### RECORD EXTRACTS
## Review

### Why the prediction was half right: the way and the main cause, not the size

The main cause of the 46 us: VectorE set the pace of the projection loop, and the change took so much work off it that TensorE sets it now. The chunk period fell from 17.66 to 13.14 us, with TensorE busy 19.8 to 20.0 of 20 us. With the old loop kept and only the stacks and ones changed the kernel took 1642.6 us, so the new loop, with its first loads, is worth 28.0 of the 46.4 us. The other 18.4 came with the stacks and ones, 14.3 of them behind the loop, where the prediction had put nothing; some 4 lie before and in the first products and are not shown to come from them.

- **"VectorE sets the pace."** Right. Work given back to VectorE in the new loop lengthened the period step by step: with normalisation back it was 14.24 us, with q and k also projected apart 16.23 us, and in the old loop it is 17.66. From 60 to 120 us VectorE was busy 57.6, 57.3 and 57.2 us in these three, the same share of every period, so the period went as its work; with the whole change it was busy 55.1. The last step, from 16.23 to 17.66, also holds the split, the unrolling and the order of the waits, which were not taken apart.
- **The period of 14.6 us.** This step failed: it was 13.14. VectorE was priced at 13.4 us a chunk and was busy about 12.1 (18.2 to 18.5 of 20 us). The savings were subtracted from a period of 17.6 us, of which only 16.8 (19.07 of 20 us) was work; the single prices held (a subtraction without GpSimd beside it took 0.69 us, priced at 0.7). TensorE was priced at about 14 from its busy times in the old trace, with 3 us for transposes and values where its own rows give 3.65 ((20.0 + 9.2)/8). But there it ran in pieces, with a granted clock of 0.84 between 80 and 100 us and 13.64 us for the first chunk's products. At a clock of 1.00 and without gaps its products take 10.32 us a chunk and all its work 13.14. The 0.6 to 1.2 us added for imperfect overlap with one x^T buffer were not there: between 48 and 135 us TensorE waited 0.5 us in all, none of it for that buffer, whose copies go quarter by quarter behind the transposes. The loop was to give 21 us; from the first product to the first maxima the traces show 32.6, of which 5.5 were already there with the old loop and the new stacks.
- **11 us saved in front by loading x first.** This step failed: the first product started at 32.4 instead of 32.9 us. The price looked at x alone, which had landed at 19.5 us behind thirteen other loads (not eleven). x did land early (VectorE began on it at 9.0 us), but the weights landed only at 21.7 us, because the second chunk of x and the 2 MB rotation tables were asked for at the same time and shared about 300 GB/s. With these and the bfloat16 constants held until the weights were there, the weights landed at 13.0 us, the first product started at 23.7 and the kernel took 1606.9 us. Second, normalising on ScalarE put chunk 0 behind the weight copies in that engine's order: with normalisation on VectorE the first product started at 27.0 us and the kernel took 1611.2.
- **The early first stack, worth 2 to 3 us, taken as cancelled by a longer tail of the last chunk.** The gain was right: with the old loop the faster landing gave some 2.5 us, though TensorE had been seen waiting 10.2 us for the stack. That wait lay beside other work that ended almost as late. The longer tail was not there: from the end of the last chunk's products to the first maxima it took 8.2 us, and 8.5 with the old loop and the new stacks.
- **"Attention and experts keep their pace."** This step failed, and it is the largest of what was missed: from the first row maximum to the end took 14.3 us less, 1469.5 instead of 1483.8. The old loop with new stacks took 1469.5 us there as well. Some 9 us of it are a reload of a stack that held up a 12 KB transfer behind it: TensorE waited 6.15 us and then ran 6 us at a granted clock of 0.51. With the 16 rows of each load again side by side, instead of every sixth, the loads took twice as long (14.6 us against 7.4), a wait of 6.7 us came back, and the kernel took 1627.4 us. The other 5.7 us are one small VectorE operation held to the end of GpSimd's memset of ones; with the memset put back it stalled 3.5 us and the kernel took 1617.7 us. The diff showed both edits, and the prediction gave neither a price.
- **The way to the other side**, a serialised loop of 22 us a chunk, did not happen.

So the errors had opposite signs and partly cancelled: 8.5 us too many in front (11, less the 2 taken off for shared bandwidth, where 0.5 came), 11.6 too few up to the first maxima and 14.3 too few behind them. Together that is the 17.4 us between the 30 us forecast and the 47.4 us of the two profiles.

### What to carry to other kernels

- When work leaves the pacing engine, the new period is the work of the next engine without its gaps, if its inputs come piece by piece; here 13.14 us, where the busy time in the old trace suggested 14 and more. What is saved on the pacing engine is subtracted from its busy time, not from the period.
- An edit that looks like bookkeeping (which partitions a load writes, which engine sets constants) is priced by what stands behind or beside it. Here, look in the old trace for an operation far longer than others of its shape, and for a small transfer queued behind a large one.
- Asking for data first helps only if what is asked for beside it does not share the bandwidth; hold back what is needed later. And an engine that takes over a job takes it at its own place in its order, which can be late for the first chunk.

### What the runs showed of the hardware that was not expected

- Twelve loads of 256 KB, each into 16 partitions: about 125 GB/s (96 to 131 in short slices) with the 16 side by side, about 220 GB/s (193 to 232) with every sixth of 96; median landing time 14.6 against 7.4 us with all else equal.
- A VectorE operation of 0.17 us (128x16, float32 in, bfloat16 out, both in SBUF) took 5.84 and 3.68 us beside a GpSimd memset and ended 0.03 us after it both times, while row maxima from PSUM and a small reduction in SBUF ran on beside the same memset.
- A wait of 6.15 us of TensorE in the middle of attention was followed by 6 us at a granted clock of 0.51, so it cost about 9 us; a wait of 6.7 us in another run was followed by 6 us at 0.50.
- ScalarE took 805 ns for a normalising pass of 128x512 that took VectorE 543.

### PROBLEM STATEMENT
Exactly as given, repeat every record above.

### EXERCISE RESPONSE
## Review

### Why the prediction was half right: the way and the main cause, not the size

The main cause of the 46 us: VectorE set the pace of the projection loop, and the change took so much work off it that TensorE sets it now. The chunk period fell from 17.66 to 13.14 us, with TensorE busy 19.8 to 20.0 of 20 us. With the old loop kept and only the stacks and ones changed the kernel took 1642.6 us, so the new loop, with its first loads, is worth 28.0 of the 46.4 us. The other 18.4 came with the stacks and ones, 14.3 of them behind the loop, where the prediction had put nothing; some 4 lie before and in the first products and are not shown to come from them.

- **"VectorE sets the pace."** Right. Work given back to VectorE in the new loop lengthened the period step by step: with normalisation back it was 14.24 us, with q and k also projected apart 16.23 us, and in the old loop it is 17.66. From 60 to 120 us VectorE was busy 57.6, 57.3 and 57.2 us in these three, the same share of every period, so the period went as its work; with the whole change it was busy 55.1. The last step, from 16.23 to 17.66, also holds the split, the unrolling and the order of the waits, which were not taken apart.
- **The period of 14.6 us.** This step failed: it was 13.14. VectorE was priced at 13.4 us a chunk and was busy about 12.1 (18.2 to 18.5 of 20 us). The savings were subtracted from a period of 17.6 us, of which only 16.8 (19.07 of 20 us) was work; the single prices held (a subtraction without GpSimd beside it took 0.69 us, priced at 0.7). TensorE was priced at about 14 from its busy times in the old trace, with 3 us for transposes and values where its own rows give 3.65 ((20.0 + 9.2)/8). But there it ran in pieces, with a granted clock of 0.84 between 80 and 100 us and 13.64 us for the first chunk's products. At a clock of 1.00 and without gaps its products take 10.32 us a chunk and all its work 13.14. The 0.6 to 1.2 us added for imperfect overlap with one x^T buffer were not there: between 48 and 135 us TensorE waited 0.5 us in all, none of it for that buffer, whose copies go quarter by quarter behind the transposes. The loop was to give 21 us; from the first product to the first maxima the traces show 32.6, of which 5.5 were already there with the old loop and the new stacks.
- **11 us saved in front by loading x first.** This step failed: the first product started at 32.4 instead of 32.9 us. The price looked at x alone, which had landed at 19.5 us behind thirteen other loads (not eleven). x did land early (VectorE began on it at 9.0 us), but the weights landed only at 21.7 us, because the second chunk of x and the 2 MB rotation tables were asked for at the same time and shared about 300 GB/s. With these and the bfloat16 constants held until the weights were there, the weights landed at 13.0 us, the first product started at 23.7 and the kernel took 1606.9 us. Second, normalising on ScalarE put chunk 0 behind the weight copies in that engine's order: with normalisation on VectorE the first product started at 27.0 us and the kernel took 1611.2.
- **The early first stack, worth 2 to 3 us, taken as cancelled by a longer tail of the last chunk.** The gain was right: with the old loop the faster landing gave some 2.5 us, though TensorE had been seen waiting 10.2 us for the stack. That wait lay beside other work that ended almost as late. The longer tail was not there: from the end of the last chunk's products to the first maxima it took 8.2 us, and 8.5 with the old loop and the new stacks.
- **"Attention and experts keep their pace."** This step failed, and it is the largest of what was missed: from the first row maximum to the end took 14.3 us less, 1469.5 instead of 1483.8. The old loop with new stacks took 1469.5 us there as well. Some 9 us of it are a reload of a stack that held up a 12 KB transfer behind it: TensorE waited 6.15 us and then ran 6 us at a granted clock of 0.51. With the 16 rows of each load again side by side, instead of every sixth, the loads took twice as long (14.6 us against 7.4), a wait of 6.7 us came back, and the kernel took 1627.4 us. The other 5.7 us are one small VectorE operation held to the end of GpSimd's memset of ones; with the memset put back it stalled 3.5 us and the kernel took 1617.7 us. The diff showed both edits, and the prediction gave neither a price.
- **The way to the other side**, a serialised loop of 22 us a chunk, did not happen.

So the errors had opposite signs and partly cancelled: 8.5 us too many in front (11, less the 2 taken off for shared bandwidth, where 0.5 came), 11.6 too few up to the first maxima and 14.3 too few behind them. Together that is the 17.4 us between the 30 us forecast and the 47.4 us of the two profiles.

### What to carry to other kernels

- When work leaves the pacing engine, the new period is the work of the next engine without its gaps, if its inputs come piece by piece; here 13.14 us, where the busy time in the old trace suggested 14 and more. What is saved on the pacing engine is subtracted from its busy time, not from the period.
- An edit that looks like bookkeeping (which partitions a load writes, which engine sets constants) is priced by what stands behind or beside it. Here, look in the old trace for an operation far longer than others of its shape, and for a small transfer queued behind a large one.
- Asking for data first helps only if what is asked for beside it does not share the bandwidth; hold back what is needed later. And an engine that takes over a job takes it at its own place in its order, which can be late for the first chunk.

### What the runs showed of the hardware that was not expected

- Twelve loads of 256 KB, each into 16 partitions: about 125 GB/s (96 to 131 in short slices) with the 16 side by side, about 220 GB/s (193 to 232) with every sixth of 96; median landing time 14.6 against 7.4 us with all else equal.
- A VectorE operation of 0.17 us (128x16, float32 in, bfloat16 out, both in SBUF) took 5.84 and 3.68 us beside a GpSimd memset and ended 0.03 us after it both times, while row maxima from PSUM and a small reduction in SBUF ran on beside the same memset.
- A wait of 6.15 us of TensorE in the middle of attention was followed by 6 us at a granted clock of 0.51, so it cost about 9 us; a wait of 6.7 us in another run was followed by 6 us at 0.50.
- ScalarE took 805 ns for a normalising pass of 128x512 that took VectorE 543.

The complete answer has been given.